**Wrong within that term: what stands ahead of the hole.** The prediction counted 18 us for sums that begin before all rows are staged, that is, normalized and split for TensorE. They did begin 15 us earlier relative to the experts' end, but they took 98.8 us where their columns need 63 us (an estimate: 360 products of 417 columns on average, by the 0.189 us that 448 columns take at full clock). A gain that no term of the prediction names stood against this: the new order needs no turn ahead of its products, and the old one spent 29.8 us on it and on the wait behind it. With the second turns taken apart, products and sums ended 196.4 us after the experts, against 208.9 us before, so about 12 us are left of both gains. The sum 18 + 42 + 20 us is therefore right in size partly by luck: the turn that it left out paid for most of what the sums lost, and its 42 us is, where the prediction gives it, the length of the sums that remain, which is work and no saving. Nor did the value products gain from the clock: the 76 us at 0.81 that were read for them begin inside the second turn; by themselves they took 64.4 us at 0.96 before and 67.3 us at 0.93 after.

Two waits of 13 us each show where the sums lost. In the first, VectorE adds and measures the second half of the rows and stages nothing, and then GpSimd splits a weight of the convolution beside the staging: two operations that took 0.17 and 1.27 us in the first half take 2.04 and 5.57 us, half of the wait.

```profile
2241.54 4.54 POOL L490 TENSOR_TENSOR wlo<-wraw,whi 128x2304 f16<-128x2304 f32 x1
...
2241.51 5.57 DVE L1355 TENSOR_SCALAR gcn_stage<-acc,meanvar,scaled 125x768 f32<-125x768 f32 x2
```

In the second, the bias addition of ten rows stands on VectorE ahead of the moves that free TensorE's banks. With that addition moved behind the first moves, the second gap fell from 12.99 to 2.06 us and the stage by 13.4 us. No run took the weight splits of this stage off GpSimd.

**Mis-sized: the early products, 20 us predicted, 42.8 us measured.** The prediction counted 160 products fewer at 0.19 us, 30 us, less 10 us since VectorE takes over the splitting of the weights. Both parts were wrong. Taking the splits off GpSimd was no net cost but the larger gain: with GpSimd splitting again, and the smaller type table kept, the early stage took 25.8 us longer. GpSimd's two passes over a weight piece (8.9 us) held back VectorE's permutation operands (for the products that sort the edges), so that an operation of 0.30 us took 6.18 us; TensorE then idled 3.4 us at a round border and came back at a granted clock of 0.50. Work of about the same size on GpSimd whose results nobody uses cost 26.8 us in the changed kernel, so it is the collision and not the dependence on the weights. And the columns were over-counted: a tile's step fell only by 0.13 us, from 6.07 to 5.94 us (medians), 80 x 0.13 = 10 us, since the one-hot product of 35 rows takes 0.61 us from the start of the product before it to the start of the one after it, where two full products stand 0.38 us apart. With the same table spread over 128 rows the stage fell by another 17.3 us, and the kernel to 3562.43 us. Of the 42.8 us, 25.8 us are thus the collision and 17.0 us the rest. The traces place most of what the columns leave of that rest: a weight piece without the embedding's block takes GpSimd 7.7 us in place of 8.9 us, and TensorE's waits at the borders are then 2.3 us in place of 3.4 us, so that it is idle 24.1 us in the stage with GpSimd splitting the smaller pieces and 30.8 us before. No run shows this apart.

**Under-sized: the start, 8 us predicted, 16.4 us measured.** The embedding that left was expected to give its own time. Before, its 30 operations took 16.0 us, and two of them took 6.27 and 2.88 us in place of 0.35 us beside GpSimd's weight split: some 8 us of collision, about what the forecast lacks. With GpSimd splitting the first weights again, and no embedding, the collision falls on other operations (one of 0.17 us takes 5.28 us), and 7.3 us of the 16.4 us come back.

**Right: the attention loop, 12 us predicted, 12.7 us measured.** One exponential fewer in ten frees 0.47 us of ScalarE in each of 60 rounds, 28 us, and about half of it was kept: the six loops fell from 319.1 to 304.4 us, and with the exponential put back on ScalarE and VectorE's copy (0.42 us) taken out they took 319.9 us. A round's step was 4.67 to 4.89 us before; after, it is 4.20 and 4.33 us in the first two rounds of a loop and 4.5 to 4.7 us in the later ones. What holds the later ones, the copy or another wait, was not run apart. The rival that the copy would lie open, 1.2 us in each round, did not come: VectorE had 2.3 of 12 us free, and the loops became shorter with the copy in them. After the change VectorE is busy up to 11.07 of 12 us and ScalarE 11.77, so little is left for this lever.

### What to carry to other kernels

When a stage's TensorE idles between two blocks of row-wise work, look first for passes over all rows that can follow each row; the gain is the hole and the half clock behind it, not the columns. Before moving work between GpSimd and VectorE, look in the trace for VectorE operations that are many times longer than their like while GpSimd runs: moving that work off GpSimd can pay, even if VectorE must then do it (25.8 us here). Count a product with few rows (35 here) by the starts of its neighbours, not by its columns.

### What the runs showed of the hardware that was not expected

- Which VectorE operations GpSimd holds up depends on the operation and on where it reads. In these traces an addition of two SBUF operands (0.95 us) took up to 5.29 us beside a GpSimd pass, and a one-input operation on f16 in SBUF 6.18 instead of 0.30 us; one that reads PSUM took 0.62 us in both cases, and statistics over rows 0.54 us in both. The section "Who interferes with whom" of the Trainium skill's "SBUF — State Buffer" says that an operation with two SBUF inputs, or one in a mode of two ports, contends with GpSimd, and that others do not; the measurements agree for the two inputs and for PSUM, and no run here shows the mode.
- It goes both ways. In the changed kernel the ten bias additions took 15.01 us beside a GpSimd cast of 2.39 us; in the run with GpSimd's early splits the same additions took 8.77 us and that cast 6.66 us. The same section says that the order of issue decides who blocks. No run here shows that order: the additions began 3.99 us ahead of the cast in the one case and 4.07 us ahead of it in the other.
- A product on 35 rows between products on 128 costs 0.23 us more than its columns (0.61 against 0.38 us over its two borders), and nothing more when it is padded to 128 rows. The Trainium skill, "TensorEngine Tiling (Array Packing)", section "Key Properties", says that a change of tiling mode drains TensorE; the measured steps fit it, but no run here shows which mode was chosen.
****************
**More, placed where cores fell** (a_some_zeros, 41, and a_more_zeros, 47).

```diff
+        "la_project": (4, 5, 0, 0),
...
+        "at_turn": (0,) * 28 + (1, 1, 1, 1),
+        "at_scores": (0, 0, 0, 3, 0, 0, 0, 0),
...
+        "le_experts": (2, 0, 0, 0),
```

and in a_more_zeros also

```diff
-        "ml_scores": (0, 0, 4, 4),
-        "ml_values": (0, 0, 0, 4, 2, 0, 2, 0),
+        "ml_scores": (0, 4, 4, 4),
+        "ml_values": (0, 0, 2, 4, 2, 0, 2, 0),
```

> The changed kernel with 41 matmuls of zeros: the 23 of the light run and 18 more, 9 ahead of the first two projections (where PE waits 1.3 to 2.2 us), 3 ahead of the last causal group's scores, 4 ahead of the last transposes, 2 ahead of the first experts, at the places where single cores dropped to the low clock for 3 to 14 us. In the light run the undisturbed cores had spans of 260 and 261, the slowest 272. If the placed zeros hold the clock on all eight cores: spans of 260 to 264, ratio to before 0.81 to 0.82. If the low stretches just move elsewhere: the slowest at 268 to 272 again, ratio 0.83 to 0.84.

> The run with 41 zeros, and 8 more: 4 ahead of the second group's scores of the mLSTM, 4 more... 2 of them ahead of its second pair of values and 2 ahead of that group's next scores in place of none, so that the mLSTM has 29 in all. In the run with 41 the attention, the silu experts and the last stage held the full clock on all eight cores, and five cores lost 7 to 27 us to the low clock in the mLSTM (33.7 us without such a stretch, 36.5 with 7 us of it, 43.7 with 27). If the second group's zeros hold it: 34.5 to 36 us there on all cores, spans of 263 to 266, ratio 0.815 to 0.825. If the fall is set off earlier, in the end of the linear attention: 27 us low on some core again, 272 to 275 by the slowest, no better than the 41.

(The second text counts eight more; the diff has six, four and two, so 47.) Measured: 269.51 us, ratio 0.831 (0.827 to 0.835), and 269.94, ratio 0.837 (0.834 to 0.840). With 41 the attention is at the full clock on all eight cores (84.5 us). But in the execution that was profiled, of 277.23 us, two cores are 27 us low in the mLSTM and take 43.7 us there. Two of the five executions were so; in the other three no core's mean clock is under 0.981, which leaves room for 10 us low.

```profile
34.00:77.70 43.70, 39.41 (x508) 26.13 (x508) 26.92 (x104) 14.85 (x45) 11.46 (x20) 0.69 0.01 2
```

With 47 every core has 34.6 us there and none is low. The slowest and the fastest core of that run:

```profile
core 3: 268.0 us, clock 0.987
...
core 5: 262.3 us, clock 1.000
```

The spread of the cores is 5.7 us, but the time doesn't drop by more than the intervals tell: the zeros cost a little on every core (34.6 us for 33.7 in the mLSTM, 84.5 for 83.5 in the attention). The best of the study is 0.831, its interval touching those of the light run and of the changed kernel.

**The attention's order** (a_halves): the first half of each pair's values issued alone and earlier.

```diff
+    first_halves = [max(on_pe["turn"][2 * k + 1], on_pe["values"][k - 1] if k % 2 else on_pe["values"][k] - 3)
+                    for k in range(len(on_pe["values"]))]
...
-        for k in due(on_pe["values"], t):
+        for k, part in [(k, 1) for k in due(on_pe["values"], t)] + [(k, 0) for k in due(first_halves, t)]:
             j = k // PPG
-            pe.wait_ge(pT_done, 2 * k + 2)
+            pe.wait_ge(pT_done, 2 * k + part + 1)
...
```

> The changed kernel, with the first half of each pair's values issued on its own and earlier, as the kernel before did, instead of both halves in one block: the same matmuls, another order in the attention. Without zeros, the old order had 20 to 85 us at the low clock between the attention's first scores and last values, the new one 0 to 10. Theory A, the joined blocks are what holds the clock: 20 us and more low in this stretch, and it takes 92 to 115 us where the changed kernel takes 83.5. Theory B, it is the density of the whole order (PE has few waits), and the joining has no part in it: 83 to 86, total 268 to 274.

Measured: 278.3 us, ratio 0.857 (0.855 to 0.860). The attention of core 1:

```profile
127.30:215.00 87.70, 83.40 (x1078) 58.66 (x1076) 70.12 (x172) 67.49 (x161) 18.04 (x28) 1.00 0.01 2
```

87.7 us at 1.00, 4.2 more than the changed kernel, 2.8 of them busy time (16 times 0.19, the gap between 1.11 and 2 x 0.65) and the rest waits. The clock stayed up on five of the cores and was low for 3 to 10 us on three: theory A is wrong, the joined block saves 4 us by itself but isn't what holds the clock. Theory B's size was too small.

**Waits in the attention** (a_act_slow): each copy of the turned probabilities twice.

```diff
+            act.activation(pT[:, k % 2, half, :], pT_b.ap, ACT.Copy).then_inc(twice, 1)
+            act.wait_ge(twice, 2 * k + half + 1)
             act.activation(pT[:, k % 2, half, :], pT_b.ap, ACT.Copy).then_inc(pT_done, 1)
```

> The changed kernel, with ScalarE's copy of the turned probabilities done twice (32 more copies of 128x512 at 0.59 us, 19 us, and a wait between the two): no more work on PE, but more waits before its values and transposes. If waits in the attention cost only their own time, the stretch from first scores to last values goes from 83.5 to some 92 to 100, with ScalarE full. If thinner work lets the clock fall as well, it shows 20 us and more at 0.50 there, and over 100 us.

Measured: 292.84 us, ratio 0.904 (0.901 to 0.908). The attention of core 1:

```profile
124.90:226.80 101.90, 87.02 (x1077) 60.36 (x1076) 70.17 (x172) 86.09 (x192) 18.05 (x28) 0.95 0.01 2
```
****************
> _Activity_
All lines in the data that contain the word "every" should be copied.

> _Written response_
With 47 every core has 34.6 us there and none is low. The slowest and the fastest core of that run:
The spread of the cores is 5.7 us, but the time doesn't drop by more than the intervals tell: the zeros cost a little on every core (34.6 us for 33.7 in the mLSTM, 84.5 for 83.5 in the attention). The best of the study is 0.831, its interval touching those of the light run and of the changed kernel.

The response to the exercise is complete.